Task statement:
Please restate, word for word, the lines below that begin at the one with "second with ELU." and end at the one with "## The kernel before". Leave out all other lines.

[Source data]
□ □ □ □ □

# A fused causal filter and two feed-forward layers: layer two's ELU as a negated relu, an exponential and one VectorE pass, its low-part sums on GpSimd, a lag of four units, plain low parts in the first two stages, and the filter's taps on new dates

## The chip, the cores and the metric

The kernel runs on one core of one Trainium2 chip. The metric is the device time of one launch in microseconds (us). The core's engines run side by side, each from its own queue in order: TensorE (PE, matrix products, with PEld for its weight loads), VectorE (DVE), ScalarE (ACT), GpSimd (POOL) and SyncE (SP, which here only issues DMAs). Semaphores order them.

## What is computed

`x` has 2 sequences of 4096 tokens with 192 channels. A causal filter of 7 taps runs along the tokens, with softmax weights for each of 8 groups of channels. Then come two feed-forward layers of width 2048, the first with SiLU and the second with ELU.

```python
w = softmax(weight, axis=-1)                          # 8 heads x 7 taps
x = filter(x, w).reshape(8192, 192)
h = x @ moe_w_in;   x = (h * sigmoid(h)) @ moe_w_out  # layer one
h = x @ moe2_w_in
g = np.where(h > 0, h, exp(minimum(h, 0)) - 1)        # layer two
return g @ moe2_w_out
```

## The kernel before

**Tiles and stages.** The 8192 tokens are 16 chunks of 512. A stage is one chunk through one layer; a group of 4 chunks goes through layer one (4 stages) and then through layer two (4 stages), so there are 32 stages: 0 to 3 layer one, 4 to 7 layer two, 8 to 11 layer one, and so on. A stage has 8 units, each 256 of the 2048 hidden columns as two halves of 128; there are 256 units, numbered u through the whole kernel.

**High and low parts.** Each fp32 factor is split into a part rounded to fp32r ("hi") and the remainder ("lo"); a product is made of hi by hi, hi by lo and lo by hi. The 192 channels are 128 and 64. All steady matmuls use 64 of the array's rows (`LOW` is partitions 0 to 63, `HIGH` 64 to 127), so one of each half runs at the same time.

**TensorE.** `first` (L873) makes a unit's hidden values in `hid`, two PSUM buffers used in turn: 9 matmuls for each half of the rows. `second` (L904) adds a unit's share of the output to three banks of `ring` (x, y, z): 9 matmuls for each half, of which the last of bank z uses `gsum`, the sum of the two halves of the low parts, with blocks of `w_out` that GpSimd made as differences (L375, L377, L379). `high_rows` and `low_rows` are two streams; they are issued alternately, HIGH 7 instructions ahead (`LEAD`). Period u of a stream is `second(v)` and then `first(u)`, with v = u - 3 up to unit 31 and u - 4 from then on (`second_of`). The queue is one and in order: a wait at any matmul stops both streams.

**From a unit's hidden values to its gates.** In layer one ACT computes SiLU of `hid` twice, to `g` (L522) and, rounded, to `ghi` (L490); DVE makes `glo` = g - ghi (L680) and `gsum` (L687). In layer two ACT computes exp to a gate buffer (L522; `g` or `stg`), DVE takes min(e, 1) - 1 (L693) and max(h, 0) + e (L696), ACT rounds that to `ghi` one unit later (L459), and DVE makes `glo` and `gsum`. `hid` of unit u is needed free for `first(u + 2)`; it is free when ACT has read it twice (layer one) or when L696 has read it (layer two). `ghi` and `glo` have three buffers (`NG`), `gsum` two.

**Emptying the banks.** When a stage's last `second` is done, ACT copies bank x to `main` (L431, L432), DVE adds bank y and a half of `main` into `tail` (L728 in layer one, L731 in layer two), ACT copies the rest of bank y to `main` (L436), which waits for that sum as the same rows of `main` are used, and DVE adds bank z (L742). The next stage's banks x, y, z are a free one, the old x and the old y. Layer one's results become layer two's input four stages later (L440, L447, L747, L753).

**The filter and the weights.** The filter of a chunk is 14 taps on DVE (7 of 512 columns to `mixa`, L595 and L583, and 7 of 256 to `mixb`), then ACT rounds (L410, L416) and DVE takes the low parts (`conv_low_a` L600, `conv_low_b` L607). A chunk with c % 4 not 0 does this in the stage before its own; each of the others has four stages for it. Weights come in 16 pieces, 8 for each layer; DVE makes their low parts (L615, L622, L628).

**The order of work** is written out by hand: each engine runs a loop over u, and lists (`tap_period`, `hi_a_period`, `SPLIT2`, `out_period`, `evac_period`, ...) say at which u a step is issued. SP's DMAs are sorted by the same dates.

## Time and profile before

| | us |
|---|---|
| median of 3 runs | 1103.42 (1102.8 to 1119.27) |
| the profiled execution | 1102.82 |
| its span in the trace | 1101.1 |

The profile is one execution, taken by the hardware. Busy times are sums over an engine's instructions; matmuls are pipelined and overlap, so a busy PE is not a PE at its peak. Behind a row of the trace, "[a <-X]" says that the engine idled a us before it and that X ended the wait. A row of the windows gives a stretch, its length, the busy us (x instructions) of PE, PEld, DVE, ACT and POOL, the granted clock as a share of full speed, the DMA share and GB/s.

□ □ □ □ □

Solution for this exercise:
`x` has 2 sequences of 4096 tokens with 192 channels. A causal filter of 7 taps runs along the tokens, with softmax weights for each of 8 groups of channels. Then come two feed-forward layers of width 2048, the first with SiLU and the second with ELU.

```python
w = softmax(weight, axis=-1)                          # 8 heads x 7 taps
x = filter(x, w).reshape(8192, 192)
h = x @ moe_w_in;   x = (h * sigmoid(h)) @ moe_w_out  # layer one
h = x @ moe2_w_in
g = np.where(h > 0, h, exp(minimum(h, 0)) - 1)        # layer two
return g @ moe2_w_out
```

## The kernel before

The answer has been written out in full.